Ingredients: Natural yogurt, Garlic, Lemon, Chives, Salt
Use a small bowl and a fork or whisk. If the yogurt is very runny, set the sauce aside in the fridge for 5 minutes — the flavors will meld, and the lemon juice will slightly thicken it.

Finishing and serving

7

After the baking time is up, take the tray out and check the fries — they should be golden at the edges and soft in the middle. If they are not crispy enough, bake for an additional 3–5 minutes. Transfer the fries to a plate, sprinkle with a little salt and optionally with chili flakes, as well as fresh chives. Serve immediately with yogurt sauce.

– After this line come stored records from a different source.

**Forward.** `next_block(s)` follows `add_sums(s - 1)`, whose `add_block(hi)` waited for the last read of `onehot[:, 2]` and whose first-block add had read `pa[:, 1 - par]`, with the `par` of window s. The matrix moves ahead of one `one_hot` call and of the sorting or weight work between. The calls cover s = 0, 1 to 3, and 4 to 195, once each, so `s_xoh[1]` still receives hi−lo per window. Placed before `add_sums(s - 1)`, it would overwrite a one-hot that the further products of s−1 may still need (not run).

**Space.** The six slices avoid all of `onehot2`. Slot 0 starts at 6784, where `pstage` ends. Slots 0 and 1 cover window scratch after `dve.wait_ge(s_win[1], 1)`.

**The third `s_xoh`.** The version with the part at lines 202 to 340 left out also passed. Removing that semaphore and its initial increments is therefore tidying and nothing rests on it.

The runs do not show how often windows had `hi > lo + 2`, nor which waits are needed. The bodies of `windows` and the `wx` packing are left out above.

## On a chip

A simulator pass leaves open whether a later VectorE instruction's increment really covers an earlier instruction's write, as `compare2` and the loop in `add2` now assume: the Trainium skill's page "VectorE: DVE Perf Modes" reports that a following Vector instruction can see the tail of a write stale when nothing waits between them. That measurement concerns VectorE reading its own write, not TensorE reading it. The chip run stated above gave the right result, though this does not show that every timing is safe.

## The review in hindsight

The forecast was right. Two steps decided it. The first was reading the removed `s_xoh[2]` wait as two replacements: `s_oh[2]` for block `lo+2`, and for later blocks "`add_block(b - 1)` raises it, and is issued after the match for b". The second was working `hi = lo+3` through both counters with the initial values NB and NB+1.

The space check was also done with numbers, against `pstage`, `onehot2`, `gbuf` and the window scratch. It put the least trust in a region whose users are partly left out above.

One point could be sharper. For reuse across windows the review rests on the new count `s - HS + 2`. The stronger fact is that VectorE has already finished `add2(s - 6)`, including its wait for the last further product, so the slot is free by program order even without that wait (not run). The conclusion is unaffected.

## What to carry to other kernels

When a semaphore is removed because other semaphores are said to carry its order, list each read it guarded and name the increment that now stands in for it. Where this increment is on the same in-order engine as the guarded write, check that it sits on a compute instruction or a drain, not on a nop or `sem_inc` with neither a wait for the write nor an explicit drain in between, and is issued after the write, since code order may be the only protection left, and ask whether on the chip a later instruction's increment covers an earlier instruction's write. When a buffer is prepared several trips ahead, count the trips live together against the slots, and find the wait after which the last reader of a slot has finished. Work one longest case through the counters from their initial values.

Ingredients: Sweet potato, Salt, Chili flakes, Chives, Natural yogurt
Test for softness: insert a fork into one fry and the fork should go in easily, with the edge being slightly crispy. Fries are crispiest right after baking — waiting to serve will make them soften.

Fun Fact

💡

Sweet potatoes are commonly used in cuisines around the world, but in Poland, they have gained popularity as a healthier alternative to potatoes — they contain more beta-carotene and often pair better with sweetness and spices.

Best for

Tips

🍽️ Serving

Serve the fries hot, directly after baking, with yogurt sauce in a small bowl on the side. A side of young cabbage coleslaw or arugula and citrus salad pairs well. For a spicy version, add more chili flakes or serve an additional sauce based on mayonnaise and hot pepper.

🥡 Storage

Store the baked fries in the refrigerator for up to 24 hours in an airtight container. To refresh and restore crispiness, preheat the oven to 200°C and bake the fries for 5–8 minutes. Store the yogurt sauce separately for up to 2 days.